Friday, September 20, 2013

Eliminating Racism and Stereotypes in Literature

Bill Bigelow’s “Lord of the Lies” article focuses on the racism inherent in the literature still present in today’s classrooms.  Besides his own thoughts, Bigelow discusses educator Michelle Kenney’s and author Jay Griffiths’s reflections on racism in literature and the effects it has on students – particularly in relation to the novel Lord of the Flies by author William Golding.

Bigelow, Kenney, and Griffiths all believe Lord of the Flies clearly pinpoints the racist stereotypes prevalent in our society.  According to Griffiths, the novel “opens with misadventure, as the children are stranded on the island. An odiously racist text, it describes the group of boys who become the cruel killers as a ‘tribe’ of ‘savages,’ hunting, dancing, chanting, and ‘garlanded,’ with their long hair tied back: ‘a pack of painted Indians.’”

The article ends with Bigelow’s call to action for teachers.  He claims that the last types of books we need in our classrooms are those that offer “a cynical portrait of our inner savage.”  Although humans certainly have tendencies to be violent and greedy, Bigelow believes we as educators must focus on the qualities of cooperation, kindness, intelligence, and solidarity. In order to be effective teachers and minimize the feelings of racism in our society, we need to choose literature that nurtures the aforementioned positive qualities in our students.

In chapter two of Nieto and Bode's Affirming Diversity: The Sociopolitical Context of Multicultural Education, the authors discuss the importance of combating racism in the classroom (p. 44). Clearly, if Language Arts teachers incorporate works of literature into their curriculum that promote racism and stereotypes, they are not doing a very good job of combating these negative thoughts. 

Now, I have never read Lord of the Flies, so I'm not sure how much I can say about that particular novel; however, I firmly agree with Bigelow in that educators must pay close attention to the types of literature they teach in their classrooms. Let's say an American Indian student is reading Lord of the Flies as part of his high school study course and comes across Golding's references to "savages" and "a pack of painted Indians." How might that make the student feel? Additionally, how might those phrases affect the other students' views of Indians or other ethnic groups? Nieto and Bode also discuss in their chapter how students' limited backgrounds affect what they learn because they are only learning a fraction of the knowledge available to them (p. 46). As educators, we need to focus on introducing our students to the wide range of knowledge that is out there; we should be careful not to further limit our students by what we teach them. For example, if a social studies teacher is teaching about the American Revolutionary War, he/she should not only teach from the American perspective, but from the British perspective as well. Our goal as teachers should be to expose students to the wide range of perspectives available in society in order to expand student awareness of other ideas and the implications of other points-of-view.

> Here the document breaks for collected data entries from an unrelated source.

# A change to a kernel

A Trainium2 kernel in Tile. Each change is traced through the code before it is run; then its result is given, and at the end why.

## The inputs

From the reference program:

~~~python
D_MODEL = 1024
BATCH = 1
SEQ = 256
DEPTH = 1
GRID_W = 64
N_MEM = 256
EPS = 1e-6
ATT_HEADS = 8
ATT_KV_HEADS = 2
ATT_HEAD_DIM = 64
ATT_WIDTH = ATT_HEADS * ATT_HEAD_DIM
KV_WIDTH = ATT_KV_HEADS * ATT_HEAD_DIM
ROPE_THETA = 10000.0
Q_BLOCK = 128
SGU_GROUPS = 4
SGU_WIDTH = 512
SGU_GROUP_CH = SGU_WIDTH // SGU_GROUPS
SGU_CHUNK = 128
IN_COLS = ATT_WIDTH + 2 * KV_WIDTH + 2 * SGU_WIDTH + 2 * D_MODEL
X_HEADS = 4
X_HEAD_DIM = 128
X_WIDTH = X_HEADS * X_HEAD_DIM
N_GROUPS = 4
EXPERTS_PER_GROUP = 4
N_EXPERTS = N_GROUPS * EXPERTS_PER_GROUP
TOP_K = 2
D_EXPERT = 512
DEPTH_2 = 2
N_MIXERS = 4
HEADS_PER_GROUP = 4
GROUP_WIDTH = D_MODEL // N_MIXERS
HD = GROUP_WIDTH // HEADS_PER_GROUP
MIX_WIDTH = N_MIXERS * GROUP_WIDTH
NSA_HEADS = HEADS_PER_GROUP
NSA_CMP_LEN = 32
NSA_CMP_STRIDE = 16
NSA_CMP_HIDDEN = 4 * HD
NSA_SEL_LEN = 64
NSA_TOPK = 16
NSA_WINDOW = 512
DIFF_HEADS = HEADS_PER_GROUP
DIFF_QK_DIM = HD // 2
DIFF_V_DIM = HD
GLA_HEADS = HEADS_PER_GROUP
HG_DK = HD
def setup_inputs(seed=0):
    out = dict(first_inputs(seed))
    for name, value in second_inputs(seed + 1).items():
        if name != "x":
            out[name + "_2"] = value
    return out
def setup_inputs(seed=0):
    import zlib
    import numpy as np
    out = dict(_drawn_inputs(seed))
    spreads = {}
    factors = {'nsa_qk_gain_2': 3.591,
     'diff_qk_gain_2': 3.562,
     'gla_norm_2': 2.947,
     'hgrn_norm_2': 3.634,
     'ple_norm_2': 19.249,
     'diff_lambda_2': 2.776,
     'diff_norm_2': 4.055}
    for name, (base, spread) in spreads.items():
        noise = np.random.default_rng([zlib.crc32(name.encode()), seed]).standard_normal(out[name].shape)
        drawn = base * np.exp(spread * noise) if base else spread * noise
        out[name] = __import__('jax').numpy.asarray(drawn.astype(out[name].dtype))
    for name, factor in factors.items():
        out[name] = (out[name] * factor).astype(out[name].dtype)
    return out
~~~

As a middle school Language Arts teacher, I hope to instill these types of principles into my students. I desire for them to see that there will always be another perspective; there will always be a contrasting opinion. Just because two people don't see eye-to-eye does not mean someone is incorrect. Through literature and writing, I hope to move my students along a path of open-mindedness, all the while encouraging critical thinking and intellectual inquiry. If I can help my students "understand and empathize with a wide diversity of people" (p. 48), I will be preparing them for a world that is slowly but surely moving in the direction of multicultural understanding and awareness.